EXACTLY! If you are looking for no more headaches when it comes to deployments, changes of infrastructure, suppliers and you want to pay the minimum while having a good performance and no complaints from your customers and users, CLab is your solution!

CLab (temporary name, we accept proposals!) is a discrete event optimization and simulation tool/model developed and owned by inLab FIB, which is able to simulate any around any web application or system in general, that is wanted to deploy to, at the moment, 3 Cloud providers which are Amazon Web Services (AWS), Microsoft Azure and Google Cloud Platform (GCP). CLab is developed with FlexSim and consists of the following elements:

  • Process Flow. It is the “brain” of the model.
  • Global Tables. It is where all the data of the different Cloud providers, the data of the application to be simulated, and other data about the simulation process are located.
  • Performance Measure Tables. This is where the different decision variables that the optimizer takes when maximizing or minimizing the respective objective functions are defined.
  • Dashboards. Set of figures and graphs to view different metrics and simulation results.
  • Global Parameters. List of parameters to configure different simulation scenarios.

Of all these elements, we will explain a little about how we have designed the one that is the “core” of the model, that is, the ProcessFlow element. In the following image you can see its architecture:

Model architecture

First of all, there is the generation of tokens. Each token represents a user, and accesses the system following a distribution that varies according to the type of user.

The next step is for the user to enter the web/system, and this involves a series of resources that have to be activated.

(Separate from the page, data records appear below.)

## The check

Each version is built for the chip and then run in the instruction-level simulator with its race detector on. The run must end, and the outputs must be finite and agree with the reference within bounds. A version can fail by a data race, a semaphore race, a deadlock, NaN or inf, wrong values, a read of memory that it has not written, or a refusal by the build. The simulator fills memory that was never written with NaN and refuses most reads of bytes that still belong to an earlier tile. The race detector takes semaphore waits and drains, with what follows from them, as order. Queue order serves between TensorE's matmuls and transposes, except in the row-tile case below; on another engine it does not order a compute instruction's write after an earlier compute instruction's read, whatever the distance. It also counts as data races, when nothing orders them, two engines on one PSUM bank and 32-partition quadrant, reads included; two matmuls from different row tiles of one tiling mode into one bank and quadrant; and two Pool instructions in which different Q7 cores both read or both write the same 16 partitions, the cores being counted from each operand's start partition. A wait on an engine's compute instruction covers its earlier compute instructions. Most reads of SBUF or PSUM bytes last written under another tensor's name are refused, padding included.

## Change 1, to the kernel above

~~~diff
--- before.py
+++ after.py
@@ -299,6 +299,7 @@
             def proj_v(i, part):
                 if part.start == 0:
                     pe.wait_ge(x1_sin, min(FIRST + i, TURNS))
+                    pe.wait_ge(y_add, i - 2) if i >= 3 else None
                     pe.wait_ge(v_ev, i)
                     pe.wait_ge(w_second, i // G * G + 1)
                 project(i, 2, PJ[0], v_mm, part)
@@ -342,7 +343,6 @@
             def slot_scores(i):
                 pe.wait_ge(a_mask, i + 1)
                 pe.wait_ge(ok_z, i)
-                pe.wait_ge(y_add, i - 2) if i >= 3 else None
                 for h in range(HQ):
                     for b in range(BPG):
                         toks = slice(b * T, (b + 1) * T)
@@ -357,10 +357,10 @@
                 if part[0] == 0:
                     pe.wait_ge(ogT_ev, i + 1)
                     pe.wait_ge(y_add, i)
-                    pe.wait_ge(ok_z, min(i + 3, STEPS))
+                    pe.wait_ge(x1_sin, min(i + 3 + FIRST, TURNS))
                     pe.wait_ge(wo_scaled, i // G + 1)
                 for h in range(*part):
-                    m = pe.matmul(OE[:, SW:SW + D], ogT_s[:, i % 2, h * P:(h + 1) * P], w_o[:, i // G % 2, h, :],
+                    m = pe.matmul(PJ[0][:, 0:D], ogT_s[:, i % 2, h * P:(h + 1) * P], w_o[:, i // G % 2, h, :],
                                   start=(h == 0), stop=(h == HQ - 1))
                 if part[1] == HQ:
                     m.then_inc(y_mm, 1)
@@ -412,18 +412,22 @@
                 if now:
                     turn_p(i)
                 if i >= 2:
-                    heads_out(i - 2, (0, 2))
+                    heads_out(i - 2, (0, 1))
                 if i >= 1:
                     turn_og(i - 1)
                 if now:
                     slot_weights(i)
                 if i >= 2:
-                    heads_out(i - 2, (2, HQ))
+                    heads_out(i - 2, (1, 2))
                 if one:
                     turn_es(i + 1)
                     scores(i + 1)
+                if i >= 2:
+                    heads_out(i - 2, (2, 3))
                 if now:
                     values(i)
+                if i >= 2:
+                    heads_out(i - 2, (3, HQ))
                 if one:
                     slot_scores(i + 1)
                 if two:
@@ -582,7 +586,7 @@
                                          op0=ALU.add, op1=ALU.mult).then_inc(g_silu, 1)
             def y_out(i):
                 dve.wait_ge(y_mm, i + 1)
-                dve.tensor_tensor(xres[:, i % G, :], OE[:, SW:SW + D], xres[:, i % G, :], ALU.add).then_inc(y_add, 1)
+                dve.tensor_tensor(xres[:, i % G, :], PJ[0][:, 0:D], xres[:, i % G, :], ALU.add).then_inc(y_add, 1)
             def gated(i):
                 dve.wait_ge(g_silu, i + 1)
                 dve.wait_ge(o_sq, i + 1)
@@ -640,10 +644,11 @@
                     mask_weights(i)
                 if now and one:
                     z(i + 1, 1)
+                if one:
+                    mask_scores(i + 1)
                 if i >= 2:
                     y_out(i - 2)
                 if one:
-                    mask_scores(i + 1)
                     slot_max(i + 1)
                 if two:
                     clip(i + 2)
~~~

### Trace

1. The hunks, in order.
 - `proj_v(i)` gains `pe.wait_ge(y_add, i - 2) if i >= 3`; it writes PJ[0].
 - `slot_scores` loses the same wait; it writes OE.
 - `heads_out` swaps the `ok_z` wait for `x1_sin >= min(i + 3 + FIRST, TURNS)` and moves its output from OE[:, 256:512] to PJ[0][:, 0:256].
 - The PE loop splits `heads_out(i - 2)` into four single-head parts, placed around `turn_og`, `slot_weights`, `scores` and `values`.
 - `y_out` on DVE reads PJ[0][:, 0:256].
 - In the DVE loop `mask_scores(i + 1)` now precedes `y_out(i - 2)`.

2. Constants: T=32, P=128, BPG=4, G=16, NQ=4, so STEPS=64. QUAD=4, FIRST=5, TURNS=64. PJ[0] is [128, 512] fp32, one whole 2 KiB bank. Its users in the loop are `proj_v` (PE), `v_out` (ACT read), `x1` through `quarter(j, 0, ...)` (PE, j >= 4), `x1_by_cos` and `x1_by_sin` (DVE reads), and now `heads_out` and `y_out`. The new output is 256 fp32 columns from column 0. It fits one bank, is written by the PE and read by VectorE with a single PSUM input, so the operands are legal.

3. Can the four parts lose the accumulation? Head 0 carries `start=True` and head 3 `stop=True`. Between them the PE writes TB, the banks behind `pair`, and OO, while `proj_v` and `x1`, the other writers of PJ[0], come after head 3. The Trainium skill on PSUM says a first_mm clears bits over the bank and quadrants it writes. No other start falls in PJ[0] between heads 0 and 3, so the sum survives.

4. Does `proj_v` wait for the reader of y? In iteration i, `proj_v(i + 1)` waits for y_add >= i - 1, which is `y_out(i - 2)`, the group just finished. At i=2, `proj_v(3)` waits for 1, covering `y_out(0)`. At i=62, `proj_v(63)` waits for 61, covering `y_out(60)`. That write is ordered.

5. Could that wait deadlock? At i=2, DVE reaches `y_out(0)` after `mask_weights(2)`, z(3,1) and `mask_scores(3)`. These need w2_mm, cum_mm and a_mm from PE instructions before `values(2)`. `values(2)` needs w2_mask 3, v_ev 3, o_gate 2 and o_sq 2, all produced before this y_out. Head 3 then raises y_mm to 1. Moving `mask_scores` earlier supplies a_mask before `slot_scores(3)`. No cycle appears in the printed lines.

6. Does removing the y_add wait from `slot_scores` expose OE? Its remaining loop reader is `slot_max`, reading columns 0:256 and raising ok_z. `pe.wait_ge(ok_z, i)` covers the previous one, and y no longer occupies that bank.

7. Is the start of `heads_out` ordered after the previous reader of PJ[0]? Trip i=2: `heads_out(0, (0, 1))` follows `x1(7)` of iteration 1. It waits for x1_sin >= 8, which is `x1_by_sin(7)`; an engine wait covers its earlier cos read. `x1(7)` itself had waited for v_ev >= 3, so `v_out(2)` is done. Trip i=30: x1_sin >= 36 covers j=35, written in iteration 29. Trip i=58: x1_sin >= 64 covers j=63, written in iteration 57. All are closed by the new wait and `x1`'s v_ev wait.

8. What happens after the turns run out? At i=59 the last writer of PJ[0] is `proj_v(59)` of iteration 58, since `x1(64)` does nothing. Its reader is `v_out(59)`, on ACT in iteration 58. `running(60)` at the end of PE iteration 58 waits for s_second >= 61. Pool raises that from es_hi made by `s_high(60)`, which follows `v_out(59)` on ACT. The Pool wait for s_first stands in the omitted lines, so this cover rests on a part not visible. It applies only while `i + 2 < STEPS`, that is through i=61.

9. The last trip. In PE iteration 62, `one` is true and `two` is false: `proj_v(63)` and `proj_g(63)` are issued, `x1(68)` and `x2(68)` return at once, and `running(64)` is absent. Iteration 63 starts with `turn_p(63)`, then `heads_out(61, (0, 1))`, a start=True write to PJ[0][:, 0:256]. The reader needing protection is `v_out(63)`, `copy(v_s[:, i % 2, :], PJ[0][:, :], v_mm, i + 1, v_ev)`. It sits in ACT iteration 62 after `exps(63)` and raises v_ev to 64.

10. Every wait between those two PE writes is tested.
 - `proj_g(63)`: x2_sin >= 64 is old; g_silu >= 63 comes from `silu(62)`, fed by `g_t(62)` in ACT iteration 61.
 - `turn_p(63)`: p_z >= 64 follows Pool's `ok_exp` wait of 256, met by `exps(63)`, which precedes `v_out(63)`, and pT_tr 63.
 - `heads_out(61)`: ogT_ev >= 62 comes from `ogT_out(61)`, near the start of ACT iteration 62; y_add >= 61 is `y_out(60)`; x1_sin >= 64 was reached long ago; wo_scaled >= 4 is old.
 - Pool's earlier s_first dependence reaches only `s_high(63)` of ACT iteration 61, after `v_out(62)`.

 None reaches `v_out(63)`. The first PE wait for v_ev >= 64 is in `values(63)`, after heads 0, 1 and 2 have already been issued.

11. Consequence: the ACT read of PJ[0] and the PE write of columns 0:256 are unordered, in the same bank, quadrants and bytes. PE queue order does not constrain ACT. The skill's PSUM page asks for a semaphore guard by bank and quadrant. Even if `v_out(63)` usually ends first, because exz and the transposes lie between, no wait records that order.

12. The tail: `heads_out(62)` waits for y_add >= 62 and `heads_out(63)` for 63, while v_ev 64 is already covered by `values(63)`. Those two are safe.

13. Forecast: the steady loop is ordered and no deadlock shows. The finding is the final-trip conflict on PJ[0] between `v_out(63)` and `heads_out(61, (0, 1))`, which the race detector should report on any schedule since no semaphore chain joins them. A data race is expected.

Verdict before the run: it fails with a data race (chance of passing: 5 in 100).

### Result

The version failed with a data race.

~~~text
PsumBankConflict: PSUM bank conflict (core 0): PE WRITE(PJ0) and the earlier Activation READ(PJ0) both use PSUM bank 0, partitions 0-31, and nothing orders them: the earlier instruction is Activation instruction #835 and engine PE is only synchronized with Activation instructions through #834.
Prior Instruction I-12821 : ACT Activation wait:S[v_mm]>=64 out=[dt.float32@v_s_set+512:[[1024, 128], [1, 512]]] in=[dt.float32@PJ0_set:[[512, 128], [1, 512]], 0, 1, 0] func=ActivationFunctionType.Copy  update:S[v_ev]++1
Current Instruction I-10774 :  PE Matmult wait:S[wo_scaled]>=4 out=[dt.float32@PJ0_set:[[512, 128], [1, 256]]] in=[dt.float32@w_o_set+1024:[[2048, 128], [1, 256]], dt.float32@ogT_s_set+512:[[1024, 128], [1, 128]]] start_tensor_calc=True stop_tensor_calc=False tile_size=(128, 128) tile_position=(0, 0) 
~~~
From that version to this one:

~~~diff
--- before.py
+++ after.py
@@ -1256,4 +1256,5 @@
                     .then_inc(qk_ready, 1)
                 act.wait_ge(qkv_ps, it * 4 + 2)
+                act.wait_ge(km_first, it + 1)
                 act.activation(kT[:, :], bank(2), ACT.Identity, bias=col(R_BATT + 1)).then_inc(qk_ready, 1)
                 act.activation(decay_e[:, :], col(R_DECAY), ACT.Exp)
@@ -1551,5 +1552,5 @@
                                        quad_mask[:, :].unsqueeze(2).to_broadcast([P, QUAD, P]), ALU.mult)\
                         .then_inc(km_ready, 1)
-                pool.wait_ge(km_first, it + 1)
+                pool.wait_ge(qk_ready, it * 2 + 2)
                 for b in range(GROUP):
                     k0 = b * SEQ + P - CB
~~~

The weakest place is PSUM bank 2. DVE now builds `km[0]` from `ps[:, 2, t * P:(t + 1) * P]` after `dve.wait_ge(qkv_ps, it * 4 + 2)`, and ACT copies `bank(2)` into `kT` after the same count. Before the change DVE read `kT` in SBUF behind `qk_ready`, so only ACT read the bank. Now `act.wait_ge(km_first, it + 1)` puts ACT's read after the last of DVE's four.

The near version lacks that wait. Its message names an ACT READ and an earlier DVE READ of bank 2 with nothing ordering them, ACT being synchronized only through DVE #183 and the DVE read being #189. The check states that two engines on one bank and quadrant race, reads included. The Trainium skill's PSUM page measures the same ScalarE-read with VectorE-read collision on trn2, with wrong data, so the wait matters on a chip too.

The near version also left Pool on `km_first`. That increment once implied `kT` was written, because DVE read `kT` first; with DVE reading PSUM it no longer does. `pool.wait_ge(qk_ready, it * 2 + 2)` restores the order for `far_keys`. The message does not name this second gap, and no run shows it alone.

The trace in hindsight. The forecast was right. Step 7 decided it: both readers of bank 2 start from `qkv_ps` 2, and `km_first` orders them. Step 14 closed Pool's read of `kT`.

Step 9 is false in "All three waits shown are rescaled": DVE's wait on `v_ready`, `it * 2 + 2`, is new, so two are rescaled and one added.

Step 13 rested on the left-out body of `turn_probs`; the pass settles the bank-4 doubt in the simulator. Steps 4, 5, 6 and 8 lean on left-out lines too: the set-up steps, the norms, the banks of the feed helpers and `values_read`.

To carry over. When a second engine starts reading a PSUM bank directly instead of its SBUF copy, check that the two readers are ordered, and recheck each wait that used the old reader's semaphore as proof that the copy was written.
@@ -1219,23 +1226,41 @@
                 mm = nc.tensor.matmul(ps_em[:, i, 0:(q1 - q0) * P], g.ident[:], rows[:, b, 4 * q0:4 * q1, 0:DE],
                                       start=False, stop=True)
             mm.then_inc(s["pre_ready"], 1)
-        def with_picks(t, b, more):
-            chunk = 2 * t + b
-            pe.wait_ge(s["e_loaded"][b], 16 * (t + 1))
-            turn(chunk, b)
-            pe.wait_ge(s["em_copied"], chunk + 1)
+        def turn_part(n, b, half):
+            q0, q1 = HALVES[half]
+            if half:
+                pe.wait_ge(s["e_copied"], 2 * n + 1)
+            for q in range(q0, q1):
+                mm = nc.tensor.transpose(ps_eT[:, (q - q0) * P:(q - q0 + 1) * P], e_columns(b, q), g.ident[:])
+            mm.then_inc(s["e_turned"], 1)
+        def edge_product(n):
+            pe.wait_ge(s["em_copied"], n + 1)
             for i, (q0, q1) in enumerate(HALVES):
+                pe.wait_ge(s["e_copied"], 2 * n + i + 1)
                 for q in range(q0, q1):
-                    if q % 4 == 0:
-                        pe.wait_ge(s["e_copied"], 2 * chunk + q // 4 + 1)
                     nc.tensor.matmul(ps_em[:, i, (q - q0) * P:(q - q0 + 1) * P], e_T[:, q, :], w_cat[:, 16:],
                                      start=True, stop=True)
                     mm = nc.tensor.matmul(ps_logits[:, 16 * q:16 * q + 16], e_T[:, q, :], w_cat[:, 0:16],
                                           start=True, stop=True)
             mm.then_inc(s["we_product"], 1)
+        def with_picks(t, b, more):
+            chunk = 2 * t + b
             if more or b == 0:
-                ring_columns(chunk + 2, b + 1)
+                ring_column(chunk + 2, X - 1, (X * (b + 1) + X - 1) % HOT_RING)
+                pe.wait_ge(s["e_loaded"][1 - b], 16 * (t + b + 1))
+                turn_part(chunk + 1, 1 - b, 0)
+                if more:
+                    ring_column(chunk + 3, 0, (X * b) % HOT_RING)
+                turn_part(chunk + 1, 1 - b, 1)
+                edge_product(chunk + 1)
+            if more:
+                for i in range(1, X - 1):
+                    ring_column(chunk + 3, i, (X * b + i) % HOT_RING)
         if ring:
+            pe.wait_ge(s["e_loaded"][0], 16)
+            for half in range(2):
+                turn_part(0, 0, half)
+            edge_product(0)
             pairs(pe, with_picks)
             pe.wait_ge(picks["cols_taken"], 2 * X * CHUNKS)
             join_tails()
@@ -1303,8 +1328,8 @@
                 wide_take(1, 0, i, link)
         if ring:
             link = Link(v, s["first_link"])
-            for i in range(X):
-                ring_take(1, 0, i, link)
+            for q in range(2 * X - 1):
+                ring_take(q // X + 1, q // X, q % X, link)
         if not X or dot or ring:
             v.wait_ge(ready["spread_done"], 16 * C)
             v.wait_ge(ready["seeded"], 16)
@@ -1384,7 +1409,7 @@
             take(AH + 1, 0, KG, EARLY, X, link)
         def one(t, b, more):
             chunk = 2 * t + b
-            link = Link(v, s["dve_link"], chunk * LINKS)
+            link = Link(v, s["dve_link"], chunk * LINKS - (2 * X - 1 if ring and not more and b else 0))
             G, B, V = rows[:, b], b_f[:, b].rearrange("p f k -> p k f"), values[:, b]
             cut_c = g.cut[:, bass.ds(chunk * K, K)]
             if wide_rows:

If this activation of resources exceeds the limit that we have defined for our Cloud, then the user will go to a waiting queue until resources are released. To give a very simple example: accessing a website to buy tickets. When the website detects that the number of users is very high, start putting them in a waiting queue. In our case, this situation helps us to detect the number of users that cannot access, how long they are waiting until they can access, and in short, it helps us to have a value on the performance of the system.

Once the user has been able to log in, the model assigns a task to the user. Each user role has a defined list of tasks it can perform. Each task has a probability that the model takes into account to make the assignment. When the user performs the assigned task, the model simulates a series of events (queues, delays, resource consumption,…) that affect system performance.

Finally, when the user finishes the task, he can return to do another one or he can exit the system and finish his journey, which is the same as pressing the X to the browser to close it or to exit the web.

This is all well and good, but…. How can we optimize cost and performance? FlexSim incorporates a tool called “Optimizer” which, given a set of data, the simulation model, and the problem to be optimized, returns a list of the best solutions. In our case, we have previously collected data from each Cloud provider that we pass on to them as possible scenarios. The model is the one we have made. And for the problem to be optimized, a trade-off between performance and cost is made by applying some multi-objective optimization techniques, since, on the one hand, we are interested in minimizing the cost and, on the other hand, in maximizing the performance.

The Cloud world is becoming more and more widely used. Many companies are faced with the need to migrate from an on-premises environment to the cloud. About 4-5 years ago the UPC did it with some of its services as now the email, with the agreement it reached with Google. Therefore, it is very important to know the market well and to know what we need, and unfortunately this is not a simple process. That is why we believe that CLab can be of great help in this type of situation.